By : admin |April 30, 2015 |weather-report |0 Comment

‘Why Weather Analytics’ is a monthly series about all of the hackers, entrepreneurs, teachers, tornado-chasers and weatherheads who make up the body of Weather Analytics, how they got here, and why. Each month we’ll focus on a new employee, their story, and what about Weather Analytics pulled them in.

This month we’re featuring Dr. Ellen Cousins, Data Scientist at Weather Analytics, and how her work at Dartmouth College and NCAR has informed her work at Weather Analytics.

Dr. Cousins

Dr. Cousins is a data scientist at Weather Analytics, where she uses machine learning and large-scale computing to turn  weather data into actionable information. Through deep statistical analysis and the fusion of weather with external data sets, she has developed real-time predictive models of crop production, has identified relationships between weather conditions and sales for a prospect in the retail sector, and has also developed tools to estimate location-specific risk of high wind gusts. Additionally, she has contributed to creating and updating a large-scale web-enabled database of weather data running in the cloud.

1) Tell me about your career path that led you to this role as a Weather Analytics data scientist? What was the focus of your past research and work at NCAR and Dartmouth?

Ever since a research internship I did as an undergrad, I have been interested in the role of data analysis/statistics in solving challenging technical & scientific problems. This interest carried over into my PhD work at Dartmouth. I studied space physics and electrical engineering, but my research was based on very large data sets of space physics-related observations.  I focused particularly on a decades-long collection of observations from an international network of radars that measure properties of the Earth’s ionosphere (the electrically charged component of the upper atmosphere). I worked on tools to transform the raw data into information that other scientists could easily incorporate into their own research, and I applied new statistical/computing techniques to look for patterns in the observations that I leveraged to develop predictive models.

My postdoctoral work at NCAR was a continuation of my PhD work. I continued to add to my statistics/computing toolbox, and I applied these tools to develop data products and predictive models using several large Earth & space-based data sets. One problem I worked on involved filling in gaps in information about the ionosphere using whatever data was available, together with statistical modeling. The resulting gap-free and stable output is much easier to ingest into other studies or models than the raw observations.

Dr. Cousins

2) How did you first hear about Weather Analytics?

I was nearing the end of my postdoctoral fellowship and exploring options for my next career step. A Weather Analytics Data Scientist job posting showed up in my LinkedIn feed and caught my attention.

Science Workshop

3) What inspired your move to Weather Analytics?

When finishing up my postdoc, I knew that I wanted to try out a position in industry as opposed to academia, primarily because I wanted to see the impacts of my work more quickly and I wanted the opportunity to apply my stats/computing experience to solving a variety of real-world problems.The Weather Analytics Data Scientist position was a perfect step for me. There were enough similarities to my previous work (geospacial data and a connection to geosciences) that I could hit the ground running, but enough differences to make it new and challenging. I liked that the small size and fast pace of a start-up would allow me to get experience with many facets of a data scientist role, rather than be siloed into one specific focus area, and the wide variety of projects to work on would always keep things interesting.

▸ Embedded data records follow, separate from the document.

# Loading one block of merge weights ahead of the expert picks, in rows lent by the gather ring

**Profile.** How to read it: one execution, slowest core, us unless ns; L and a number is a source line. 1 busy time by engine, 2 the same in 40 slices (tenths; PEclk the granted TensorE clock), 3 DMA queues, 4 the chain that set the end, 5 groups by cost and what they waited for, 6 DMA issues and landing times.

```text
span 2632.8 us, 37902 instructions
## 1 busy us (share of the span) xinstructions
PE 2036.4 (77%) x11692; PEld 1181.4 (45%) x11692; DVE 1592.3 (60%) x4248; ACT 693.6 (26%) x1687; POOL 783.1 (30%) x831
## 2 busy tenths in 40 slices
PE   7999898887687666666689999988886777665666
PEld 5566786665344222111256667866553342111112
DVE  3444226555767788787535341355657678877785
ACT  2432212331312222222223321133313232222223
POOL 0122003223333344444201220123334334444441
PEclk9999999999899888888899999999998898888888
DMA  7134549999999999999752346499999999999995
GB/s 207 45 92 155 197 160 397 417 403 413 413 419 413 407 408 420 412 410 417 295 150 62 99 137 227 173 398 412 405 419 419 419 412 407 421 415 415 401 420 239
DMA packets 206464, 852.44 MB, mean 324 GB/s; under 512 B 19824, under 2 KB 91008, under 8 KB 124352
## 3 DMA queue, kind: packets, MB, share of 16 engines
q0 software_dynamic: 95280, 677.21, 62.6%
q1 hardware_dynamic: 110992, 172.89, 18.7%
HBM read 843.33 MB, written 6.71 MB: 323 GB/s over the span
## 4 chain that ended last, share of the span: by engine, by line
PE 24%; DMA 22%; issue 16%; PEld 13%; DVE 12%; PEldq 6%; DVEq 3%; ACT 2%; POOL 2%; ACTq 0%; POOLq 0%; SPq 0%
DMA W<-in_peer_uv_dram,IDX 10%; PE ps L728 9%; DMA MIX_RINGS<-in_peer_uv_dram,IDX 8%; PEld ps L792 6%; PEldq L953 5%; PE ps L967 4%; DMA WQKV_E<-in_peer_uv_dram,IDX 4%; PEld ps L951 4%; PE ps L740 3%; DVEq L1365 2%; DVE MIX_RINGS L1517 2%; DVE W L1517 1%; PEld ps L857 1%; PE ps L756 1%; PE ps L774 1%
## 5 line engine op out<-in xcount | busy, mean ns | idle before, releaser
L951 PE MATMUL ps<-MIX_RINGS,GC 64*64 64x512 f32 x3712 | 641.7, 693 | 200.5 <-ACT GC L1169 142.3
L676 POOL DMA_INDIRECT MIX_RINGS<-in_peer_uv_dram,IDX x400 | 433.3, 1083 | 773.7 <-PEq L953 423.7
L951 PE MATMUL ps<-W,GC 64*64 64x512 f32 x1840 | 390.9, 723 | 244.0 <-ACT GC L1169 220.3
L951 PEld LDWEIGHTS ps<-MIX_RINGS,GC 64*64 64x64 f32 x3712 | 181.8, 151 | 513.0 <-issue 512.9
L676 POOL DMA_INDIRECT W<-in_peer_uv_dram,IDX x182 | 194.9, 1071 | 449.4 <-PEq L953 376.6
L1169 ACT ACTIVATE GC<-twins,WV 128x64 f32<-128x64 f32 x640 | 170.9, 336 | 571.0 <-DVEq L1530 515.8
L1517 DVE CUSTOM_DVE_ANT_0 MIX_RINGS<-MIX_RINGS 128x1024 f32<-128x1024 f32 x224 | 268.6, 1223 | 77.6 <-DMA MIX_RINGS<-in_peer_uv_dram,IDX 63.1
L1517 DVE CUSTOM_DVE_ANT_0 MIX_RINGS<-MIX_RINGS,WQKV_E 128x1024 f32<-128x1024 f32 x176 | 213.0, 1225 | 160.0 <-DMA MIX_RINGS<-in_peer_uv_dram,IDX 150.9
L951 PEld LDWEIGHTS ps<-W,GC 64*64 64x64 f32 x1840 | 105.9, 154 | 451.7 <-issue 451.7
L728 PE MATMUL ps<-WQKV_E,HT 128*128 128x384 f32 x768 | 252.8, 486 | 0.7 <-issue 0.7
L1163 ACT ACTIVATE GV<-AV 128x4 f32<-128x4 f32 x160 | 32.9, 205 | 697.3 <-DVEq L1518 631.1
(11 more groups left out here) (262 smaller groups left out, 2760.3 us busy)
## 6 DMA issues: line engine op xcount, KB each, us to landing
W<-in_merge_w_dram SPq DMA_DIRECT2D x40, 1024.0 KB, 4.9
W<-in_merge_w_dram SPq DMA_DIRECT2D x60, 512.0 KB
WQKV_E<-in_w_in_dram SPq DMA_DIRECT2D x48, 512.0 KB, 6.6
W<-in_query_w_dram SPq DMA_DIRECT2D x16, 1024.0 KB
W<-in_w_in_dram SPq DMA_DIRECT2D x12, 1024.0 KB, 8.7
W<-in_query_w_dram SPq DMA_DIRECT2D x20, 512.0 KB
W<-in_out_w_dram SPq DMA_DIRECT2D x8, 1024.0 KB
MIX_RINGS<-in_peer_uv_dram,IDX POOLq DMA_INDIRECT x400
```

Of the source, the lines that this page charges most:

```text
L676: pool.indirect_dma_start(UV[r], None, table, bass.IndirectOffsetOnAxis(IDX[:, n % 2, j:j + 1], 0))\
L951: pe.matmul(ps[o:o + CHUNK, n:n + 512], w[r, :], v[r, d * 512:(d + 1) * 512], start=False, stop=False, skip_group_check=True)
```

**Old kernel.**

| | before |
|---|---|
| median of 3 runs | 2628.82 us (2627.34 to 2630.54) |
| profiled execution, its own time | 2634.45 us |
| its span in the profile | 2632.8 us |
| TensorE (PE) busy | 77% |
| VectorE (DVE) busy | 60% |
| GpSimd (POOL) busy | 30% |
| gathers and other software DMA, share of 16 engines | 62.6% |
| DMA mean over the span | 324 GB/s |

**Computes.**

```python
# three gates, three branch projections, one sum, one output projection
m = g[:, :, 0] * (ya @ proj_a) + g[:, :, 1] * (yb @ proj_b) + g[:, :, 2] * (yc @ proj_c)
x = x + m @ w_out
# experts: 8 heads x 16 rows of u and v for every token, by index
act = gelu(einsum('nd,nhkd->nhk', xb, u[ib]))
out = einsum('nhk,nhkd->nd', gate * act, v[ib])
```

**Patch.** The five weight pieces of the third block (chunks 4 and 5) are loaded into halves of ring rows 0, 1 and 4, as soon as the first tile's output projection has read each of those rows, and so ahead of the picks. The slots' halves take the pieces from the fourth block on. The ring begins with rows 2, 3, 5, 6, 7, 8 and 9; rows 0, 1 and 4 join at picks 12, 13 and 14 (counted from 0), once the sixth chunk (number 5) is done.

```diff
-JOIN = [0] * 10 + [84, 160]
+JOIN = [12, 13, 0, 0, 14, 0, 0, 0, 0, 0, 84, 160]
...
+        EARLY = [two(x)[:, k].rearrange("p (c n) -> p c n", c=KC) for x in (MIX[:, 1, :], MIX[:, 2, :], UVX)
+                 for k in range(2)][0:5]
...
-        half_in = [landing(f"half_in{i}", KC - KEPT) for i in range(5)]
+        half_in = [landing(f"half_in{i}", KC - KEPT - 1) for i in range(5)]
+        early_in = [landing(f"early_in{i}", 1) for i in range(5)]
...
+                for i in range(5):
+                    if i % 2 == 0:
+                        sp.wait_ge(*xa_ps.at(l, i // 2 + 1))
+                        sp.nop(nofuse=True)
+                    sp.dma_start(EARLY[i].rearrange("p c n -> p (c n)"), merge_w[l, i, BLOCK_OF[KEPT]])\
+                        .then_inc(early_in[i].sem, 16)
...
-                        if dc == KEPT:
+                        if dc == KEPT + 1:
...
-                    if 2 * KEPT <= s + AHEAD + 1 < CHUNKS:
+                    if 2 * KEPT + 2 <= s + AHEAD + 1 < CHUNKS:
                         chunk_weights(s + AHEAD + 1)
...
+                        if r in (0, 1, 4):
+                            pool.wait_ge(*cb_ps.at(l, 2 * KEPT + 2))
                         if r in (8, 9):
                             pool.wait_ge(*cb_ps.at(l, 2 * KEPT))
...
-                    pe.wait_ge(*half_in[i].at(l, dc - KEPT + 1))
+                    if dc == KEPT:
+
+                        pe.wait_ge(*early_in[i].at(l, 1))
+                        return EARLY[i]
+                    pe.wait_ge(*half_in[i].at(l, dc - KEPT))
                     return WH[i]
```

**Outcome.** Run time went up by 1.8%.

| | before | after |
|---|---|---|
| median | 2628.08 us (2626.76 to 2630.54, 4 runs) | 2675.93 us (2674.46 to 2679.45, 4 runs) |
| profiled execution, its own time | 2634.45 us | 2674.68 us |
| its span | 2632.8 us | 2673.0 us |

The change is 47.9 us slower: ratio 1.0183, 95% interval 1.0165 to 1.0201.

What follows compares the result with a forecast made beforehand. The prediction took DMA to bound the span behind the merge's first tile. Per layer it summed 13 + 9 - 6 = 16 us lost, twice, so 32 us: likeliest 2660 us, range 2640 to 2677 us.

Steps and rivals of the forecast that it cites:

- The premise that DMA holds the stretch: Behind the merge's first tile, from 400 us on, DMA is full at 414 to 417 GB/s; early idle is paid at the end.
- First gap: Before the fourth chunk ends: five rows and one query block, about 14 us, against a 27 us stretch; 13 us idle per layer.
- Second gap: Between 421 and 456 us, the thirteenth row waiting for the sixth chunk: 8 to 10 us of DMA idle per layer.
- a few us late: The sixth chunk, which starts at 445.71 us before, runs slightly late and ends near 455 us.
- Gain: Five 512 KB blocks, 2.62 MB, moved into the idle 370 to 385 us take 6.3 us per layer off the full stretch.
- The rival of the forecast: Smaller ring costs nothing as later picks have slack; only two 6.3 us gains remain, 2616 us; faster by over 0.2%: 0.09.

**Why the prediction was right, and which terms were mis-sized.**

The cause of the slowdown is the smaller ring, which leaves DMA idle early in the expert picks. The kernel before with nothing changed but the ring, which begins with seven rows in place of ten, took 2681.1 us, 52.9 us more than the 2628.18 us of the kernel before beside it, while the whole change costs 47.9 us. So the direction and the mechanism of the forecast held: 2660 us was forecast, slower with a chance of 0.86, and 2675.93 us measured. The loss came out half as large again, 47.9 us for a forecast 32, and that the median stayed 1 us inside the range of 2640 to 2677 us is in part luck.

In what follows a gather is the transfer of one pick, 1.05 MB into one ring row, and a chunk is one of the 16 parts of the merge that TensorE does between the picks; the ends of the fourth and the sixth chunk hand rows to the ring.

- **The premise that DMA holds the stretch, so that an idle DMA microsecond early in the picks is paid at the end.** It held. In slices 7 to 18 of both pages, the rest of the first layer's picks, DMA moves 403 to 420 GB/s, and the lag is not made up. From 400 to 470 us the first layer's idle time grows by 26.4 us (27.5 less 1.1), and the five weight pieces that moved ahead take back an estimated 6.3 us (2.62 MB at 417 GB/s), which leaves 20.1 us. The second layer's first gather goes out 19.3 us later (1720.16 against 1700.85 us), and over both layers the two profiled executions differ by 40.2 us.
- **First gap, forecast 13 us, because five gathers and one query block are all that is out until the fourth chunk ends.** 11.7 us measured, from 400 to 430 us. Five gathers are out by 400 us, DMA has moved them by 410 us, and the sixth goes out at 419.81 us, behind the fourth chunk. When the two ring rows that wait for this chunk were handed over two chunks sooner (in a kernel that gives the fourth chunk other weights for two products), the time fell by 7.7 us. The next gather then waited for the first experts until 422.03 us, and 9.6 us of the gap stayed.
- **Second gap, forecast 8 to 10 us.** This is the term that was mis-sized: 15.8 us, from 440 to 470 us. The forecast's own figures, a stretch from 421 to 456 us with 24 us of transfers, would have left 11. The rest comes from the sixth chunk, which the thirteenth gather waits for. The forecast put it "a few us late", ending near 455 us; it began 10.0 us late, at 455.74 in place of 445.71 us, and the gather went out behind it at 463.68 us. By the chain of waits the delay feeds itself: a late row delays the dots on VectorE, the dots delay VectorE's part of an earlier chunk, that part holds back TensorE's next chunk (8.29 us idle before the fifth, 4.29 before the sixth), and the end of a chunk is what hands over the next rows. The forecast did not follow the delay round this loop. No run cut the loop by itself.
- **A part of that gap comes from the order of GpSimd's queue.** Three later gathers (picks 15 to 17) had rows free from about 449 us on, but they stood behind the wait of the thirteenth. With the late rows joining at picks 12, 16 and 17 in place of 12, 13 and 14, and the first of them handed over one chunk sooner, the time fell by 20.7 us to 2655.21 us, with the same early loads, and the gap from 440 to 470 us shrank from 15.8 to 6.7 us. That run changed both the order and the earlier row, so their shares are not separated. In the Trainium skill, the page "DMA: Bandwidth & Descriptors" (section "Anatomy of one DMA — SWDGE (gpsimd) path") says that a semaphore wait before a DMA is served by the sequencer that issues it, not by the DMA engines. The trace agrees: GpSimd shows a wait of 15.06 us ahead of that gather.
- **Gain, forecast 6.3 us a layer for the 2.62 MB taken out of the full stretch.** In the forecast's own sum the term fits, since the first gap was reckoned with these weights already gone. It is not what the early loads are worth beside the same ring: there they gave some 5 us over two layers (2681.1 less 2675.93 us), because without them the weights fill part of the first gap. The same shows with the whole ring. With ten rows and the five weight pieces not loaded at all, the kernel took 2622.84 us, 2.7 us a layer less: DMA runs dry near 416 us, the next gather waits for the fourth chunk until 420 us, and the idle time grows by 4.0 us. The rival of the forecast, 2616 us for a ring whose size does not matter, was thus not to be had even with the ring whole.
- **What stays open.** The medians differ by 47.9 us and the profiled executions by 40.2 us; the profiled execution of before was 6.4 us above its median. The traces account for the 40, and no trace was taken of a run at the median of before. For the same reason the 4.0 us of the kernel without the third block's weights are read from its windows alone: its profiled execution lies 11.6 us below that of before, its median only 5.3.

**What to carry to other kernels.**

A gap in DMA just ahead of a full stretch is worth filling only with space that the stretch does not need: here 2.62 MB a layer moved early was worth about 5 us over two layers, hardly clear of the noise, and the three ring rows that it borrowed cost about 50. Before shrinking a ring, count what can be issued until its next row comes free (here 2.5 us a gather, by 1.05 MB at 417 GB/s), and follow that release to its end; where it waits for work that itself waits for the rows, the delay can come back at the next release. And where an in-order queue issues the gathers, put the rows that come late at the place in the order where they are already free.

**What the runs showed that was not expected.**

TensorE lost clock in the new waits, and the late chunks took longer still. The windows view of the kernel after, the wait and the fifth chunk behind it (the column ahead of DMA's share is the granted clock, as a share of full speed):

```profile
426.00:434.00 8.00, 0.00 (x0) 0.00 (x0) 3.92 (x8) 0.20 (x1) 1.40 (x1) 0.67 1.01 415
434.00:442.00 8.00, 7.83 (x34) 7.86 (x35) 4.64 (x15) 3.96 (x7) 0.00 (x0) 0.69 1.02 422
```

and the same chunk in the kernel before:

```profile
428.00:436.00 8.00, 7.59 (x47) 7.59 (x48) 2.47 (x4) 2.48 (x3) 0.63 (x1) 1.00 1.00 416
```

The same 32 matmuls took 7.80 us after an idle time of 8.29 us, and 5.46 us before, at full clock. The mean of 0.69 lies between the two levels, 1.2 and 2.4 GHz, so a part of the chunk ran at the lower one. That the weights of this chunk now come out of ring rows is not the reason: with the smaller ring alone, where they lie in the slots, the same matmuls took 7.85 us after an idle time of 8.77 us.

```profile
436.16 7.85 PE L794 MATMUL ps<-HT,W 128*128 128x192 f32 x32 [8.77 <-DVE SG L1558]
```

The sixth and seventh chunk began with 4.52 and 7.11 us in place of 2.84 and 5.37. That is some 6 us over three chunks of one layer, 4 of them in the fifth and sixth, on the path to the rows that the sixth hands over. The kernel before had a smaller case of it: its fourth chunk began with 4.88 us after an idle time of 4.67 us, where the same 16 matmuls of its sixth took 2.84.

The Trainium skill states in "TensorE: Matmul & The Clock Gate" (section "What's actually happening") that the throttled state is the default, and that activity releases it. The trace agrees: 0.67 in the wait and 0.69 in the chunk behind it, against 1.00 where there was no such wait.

4) Tell me about your job now and what are its core components.

I’m involved in the data side of Weather Analytics at all stages of the data. I work on the tools used to transform the original weather data into something that’s easily accessible and usable. I’m involved in work to create new products from the weather data. And I work on fusing weather data with non-weather data to find correlations and build predictive models. Two aspects of the work have been particularly interesting. The first is finding ways to deal with data at a much larger scale than I’d done before (I’ve learned a lot about databases and I’ve gotten better at writing memory & compute efficient code). The second is in the area of data fusion: it was rewarding to apply basic principles to build from the ground up a predictive model in the area of crop production, something I had no prior experience in.

5) You haven’t yet worked for Weather Analytics a full year yet, but what has been your experience so far working for this company in particular? How have you liked it? What do you like most about your job?

I have loved my job here so far. I enjoy getting to work with a group of really smart people from a variety of different backgrounds. I like the balance of applying existing skills and learning new ones, and the balance of independent and teamwork. And I like seeing my work put into use so quickly and being used by customers for real-world applications.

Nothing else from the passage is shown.